American Steel Wire Company v. Speed

Decision Date23 February 1904
Docket NumberNo. 356,356
Citation48 L.Ed. 538,24 S.Ct. 365,192 U.S. 500
PartiesAMERICAN STEEL & WIRE COMPANY, Pliff. in Err. , v. R. A. SPEED, Clerk of the County Court of Shelby County, Deft. in Err
CourtU.S. Supreme Court

Mr. Josiah Patterson and Messrs. Paterson, Neely, & Henderson, and Pam, Calhoun, & Glennon for plaintiff in error.

[Argument of Counsel from pages 501-505 intentionally omitted] Messrs. Charles T. Cates, Jr., W. H. Carroll, and James M. Greer for defendant in error.

[Argument of Counsel from pages 505-508 intentionally omitted] Mr. Justice White delivered the opinion of the court:

Whether the plaintiff in error is entitled to recover the sum of certain taxes which were paid under protest, on the ground that the taxes were repugnant to the Constitution of the United States, is the question for decision on this record.
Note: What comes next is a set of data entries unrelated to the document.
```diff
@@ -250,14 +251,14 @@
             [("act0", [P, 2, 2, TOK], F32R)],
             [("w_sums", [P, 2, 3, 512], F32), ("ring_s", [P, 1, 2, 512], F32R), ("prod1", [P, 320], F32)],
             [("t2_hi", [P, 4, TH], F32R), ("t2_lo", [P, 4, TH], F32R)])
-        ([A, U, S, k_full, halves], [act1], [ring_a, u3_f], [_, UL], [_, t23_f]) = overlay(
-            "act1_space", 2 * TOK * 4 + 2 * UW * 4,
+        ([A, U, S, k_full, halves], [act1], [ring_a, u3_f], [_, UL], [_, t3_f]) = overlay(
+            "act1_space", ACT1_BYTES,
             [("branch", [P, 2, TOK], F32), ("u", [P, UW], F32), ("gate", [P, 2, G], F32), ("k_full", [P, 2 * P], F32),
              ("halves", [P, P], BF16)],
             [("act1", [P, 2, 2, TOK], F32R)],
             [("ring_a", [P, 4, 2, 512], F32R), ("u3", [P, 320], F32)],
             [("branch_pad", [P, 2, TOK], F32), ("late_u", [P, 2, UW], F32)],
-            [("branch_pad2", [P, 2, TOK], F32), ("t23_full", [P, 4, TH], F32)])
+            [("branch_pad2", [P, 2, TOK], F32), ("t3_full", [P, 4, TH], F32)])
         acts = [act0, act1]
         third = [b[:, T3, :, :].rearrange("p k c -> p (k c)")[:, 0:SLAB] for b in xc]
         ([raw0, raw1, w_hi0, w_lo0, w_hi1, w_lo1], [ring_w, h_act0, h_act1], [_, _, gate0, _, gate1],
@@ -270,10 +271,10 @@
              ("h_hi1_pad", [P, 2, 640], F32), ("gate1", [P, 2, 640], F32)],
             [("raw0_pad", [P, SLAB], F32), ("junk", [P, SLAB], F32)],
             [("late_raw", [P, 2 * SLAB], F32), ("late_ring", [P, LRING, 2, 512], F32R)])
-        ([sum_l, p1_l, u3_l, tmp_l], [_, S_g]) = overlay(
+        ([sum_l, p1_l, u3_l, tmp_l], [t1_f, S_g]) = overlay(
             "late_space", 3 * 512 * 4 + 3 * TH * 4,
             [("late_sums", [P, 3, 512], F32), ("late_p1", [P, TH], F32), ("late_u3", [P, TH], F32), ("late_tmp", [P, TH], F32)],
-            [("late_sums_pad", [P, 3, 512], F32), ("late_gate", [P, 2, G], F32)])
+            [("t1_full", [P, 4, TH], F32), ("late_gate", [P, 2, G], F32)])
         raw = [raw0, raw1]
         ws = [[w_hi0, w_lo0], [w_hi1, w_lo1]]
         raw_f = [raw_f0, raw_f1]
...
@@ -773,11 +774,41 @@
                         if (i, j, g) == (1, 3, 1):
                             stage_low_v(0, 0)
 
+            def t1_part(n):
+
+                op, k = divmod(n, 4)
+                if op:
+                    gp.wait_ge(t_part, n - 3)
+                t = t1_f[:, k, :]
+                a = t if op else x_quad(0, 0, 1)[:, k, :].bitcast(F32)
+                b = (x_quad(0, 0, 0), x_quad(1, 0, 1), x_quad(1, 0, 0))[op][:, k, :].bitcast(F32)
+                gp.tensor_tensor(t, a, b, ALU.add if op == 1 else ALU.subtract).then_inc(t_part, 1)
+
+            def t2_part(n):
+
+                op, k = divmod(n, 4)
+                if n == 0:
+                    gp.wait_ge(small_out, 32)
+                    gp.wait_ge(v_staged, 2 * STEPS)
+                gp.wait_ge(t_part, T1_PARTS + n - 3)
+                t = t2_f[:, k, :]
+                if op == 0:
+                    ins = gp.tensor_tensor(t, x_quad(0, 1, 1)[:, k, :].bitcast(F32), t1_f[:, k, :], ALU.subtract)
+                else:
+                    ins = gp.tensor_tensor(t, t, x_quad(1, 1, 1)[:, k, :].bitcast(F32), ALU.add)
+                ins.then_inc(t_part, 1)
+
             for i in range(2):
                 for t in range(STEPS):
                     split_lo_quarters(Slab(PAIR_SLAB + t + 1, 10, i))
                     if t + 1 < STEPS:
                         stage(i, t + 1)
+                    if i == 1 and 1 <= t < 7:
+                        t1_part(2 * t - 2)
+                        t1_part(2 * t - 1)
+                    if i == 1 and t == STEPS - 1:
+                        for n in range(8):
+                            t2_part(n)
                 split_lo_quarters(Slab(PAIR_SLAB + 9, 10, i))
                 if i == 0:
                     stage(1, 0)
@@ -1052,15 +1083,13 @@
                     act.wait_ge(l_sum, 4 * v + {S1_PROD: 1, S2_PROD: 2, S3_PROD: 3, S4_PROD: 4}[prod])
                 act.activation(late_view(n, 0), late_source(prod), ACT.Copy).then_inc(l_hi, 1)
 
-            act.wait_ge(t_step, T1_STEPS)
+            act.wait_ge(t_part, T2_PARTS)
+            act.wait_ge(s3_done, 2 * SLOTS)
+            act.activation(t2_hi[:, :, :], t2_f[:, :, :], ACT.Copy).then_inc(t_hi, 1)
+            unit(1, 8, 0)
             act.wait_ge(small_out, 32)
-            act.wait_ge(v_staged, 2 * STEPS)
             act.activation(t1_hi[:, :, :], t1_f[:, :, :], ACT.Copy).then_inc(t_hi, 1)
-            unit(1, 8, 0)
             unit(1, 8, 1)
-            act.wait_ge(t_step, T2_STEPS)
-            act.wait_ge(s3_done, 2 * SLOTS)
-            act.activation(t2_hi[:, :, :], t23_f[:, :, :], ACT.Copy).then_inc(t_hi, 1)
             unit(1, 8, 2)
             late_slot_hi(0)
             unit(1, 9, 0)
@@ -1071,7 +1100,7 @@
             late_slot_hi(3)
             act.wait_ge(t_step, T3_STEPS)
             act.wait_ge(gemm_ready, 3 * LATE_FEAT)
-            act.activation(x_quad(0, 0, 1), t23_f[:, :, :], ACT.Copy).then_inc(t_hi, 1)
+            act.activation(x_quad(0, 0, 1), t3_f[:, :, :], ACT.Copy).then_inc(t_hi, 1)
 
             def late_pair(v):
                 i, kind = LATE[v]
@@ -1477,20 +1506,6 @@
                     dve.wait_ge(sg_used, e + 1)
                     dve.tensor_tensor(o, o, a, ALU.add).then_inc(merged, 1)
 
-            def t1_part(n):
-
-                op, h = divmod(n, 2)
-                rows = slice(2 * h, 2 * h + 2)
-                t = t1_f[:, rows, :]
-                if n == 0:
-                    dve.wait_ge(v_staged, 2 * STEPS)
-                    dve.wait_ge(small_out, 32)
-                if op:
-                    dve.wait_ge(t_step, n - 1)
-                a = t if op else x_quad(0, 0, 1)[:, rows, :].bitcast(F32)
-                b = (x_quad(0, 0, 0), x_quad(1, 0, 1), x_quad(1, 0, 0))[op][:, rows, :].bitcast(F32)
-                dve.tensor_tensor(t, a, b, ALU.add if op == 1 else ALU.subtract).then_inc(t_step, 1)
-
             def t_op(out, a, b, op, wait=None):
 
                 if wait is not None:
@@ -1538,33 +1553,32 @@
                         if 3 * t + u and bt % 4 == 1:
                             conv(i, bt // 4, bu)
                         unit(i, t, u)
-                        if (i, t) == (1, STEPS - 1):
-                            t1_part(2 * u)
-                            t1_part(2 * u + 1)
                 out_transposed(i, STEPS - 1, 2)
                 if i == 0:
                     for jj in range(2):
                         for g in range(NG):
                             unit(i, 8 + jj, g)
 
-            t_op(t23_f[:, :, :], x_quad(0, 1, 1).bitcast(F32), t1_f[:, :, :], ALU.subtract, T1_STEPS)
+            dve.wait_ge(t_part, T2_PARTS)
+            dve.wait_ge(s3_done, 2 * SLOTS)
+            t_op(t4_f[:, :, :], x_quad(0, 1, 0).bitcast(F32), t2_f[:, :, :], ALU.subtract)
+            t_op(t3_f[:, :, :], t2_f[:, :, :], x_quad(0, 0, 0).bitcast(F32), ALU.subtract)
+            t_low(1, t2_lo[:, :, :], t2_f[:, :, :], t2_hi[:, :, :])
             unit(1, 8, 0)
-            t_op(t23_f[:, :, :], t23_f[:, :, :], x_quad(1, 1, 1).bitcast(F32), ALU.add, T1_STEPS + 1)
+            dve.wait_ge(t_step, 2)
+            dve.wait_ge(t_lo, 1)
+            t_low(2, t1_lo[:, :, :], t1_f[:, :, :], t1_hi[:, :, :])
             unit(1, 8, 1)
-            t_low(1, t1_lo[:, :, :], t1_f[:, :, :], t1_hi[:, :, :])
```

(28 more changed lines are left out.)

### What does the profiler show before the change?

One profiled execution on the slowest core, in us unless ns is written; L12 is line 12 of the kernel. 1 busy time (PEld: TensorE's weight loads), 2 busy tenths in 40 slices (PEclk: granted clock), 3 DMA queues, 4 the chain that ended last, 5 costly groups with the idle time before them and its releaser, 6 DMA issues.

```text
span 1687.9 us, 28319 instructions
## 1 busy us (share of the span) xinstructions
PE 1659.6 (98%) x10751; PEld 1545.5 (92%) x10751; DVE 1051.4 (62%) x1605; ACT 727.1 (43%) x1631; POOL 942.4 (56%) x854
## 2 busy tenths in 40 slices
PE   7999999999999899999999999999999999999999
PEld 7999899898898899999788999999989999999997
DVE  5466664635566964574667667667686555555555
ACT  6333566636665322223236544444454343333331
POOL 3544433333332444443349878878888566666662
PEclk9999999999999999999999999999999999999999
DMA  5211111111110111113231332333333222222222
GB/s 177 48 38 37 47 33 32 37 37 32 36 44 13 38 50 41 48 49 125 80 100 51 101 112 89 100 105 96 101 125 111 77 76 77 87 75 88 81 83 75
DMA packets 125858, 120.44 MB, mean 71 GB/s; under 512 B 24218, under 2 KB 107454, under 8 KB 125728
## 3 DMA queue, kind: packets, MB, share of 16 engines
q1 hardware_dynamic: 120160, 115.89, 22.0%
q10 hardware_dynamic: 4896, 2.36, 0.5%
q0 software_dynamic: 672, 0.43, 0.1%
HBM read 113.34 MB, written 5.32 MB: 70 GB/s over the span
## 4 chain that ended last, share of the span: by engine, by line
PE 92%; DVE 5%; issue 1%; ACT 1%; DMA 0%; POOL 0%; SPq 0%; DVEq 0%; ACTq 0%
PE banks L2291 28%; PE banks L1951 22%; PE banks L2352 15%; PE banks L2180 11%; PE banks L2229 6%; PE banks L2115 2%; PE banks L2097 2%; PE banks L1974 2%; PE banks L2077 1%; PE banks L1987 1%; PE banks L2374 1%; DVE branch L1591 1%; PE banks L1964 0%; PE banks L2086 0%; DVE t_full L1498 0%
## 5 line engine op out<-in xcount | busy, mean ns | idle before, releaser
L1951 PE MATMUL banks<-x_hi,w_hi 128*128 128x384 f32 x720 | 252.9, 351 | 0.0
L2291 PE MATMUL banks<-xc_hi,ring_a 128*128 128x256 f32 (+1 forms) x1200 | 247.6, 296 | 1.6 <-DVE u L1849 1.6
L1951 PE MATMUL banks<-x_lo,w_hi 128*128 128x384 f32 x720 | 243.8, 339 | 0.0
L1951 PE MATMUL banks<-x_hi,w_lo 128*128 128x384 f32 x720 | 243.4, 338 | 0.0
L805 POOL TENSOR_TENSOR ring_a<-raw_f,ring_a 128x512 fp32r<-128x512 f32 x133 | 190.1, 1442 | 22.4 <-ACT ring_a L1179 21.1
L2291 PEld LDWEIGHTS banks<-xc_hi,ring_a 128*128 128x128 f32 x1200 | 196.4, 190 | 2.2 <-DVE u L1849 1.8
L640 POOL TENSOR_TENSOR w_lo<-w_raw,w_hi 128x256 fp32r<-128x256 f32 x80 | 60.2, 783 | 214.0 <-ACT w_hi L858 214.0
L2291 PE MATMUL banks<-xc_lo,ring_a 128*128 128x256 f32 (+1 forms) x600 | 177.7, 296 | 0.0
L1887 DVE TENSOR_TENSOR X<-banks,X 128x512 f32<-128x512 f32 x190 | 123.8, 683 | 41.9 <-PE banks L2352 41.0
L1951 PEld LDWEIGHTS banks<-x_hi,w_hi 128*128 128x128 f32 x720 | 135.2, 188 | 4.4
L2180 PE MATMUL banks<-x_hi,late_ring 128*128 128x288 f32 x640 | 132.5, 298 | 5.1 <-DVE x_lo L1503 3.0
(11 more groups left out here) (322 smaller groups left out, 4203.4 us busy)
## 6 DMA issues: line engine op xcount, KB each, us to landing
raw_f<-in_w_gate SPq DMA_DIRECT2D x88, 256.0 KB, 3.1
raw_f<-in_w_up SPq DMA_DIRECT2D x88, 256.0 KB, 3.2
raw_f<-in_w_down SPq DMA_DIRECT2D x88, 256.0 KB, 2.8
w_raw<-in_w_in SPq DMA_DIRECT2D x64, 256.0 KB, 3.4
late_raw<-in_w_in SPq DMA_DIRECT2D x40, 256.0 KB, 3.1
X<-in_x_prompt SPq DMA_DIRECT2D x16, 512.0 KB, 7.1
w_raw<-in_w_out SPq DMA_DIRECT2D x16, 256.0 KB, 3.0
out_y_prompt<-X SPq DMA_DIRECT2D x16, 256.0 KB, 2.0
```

Section 28, article 2, of the Constitution of the state of Tennessee, so far as pertinent to the issue to be decided, is as follows:

'All property, real, personal, or mixed, shall be taxed. . . . All property shall be taxed according to its value, that value to be ascertained in such manner as the legislature shall direct, so that taxes shall be equal and uniform throughout the state. No one species of property from which a tax may be collected shall be taxed higher than any other species of property at the same value. But the legislature shall have power to tax merchants, peddlers, and privileges, in such manner as they may from time to time direct. The portion of a merchant's capital used in the purchase of merchandise sold by him to nonresidents and sent beyond the state shall not be taxed at a higher rate than the ad valorem tax on property.'

Section 30, article 2, of the same Constitution, provides:

'No article manufactured of the produce of this state shall be taxed otherwise than to pay inspection fees.'

The assessing and taxing laws of the state of Tennessee in force at the time the taxes in controversy were levied provided, first, for a general ad valorem tax upon all property; second, for a merchants' tax separate from the general ad valorem levy, this latter tax being of two classes: A tax upon the average capital invested in business, and a privilege tax, which was at a different rate, and in other respects distinct from the merchants' tax just referred to. Moreover, at the time the tax assessments in question were made the statutes of the state of Tennessee concerning the merchants' tax contained the following:

'The term 'merchants,' as used in this act, includes all persons, co-partnerships, or corporations engaged in trade or dealing in any kind of goods, wares, merchandise, either on land or in steamboats, wharf boats, or other craft stationed or plying in the waters of this state, and confectioners, whether such goods, wares, or merchandise be kept on hand for sale or the same be purchased and delivered for profit as ordered.'

Moreover, the assessment laws, whilst providing that all 'persons, copartners, and joint stock companies engaged in the manufacture of any goods, wares, merchandise, or other articles of value shall pay an ad valorem tax upon the actual cash value of their property, real, personal, or mixed, . . .' made the following exception: 'Provided, the value of articles manufactured from the produce of the state in the hands of the manufacturer shall be deducted in assessing the property.' And a like exception qualified a provision imposing an ad valorem tax upon the capital and franchises of manufacturing corporations. Besides, the assessing statutes contained a general provision exempting 'all growing crops of whatever nature or kind—the direct product of the soil of this state—in the hands of the producer or his immediate vendee, and manufactured articles from the produce of this state in the hands of the manufacturer.'

Whilst these laws were in force the officer whose duty it was to list the merchant tax assessed against the American Steel & Wire Company, which we shall hereafter call the steel company, both the general merchants' tax and a merchants' privilege tax. The company resisted the assessment, and after unsuccessfully pressing, through the administrative channels provided by the law of Tennessee, its objections, paid the tax under protest, and thereupon, as authorized by the law of Tennessee, commenced this suit to recover the amount paid.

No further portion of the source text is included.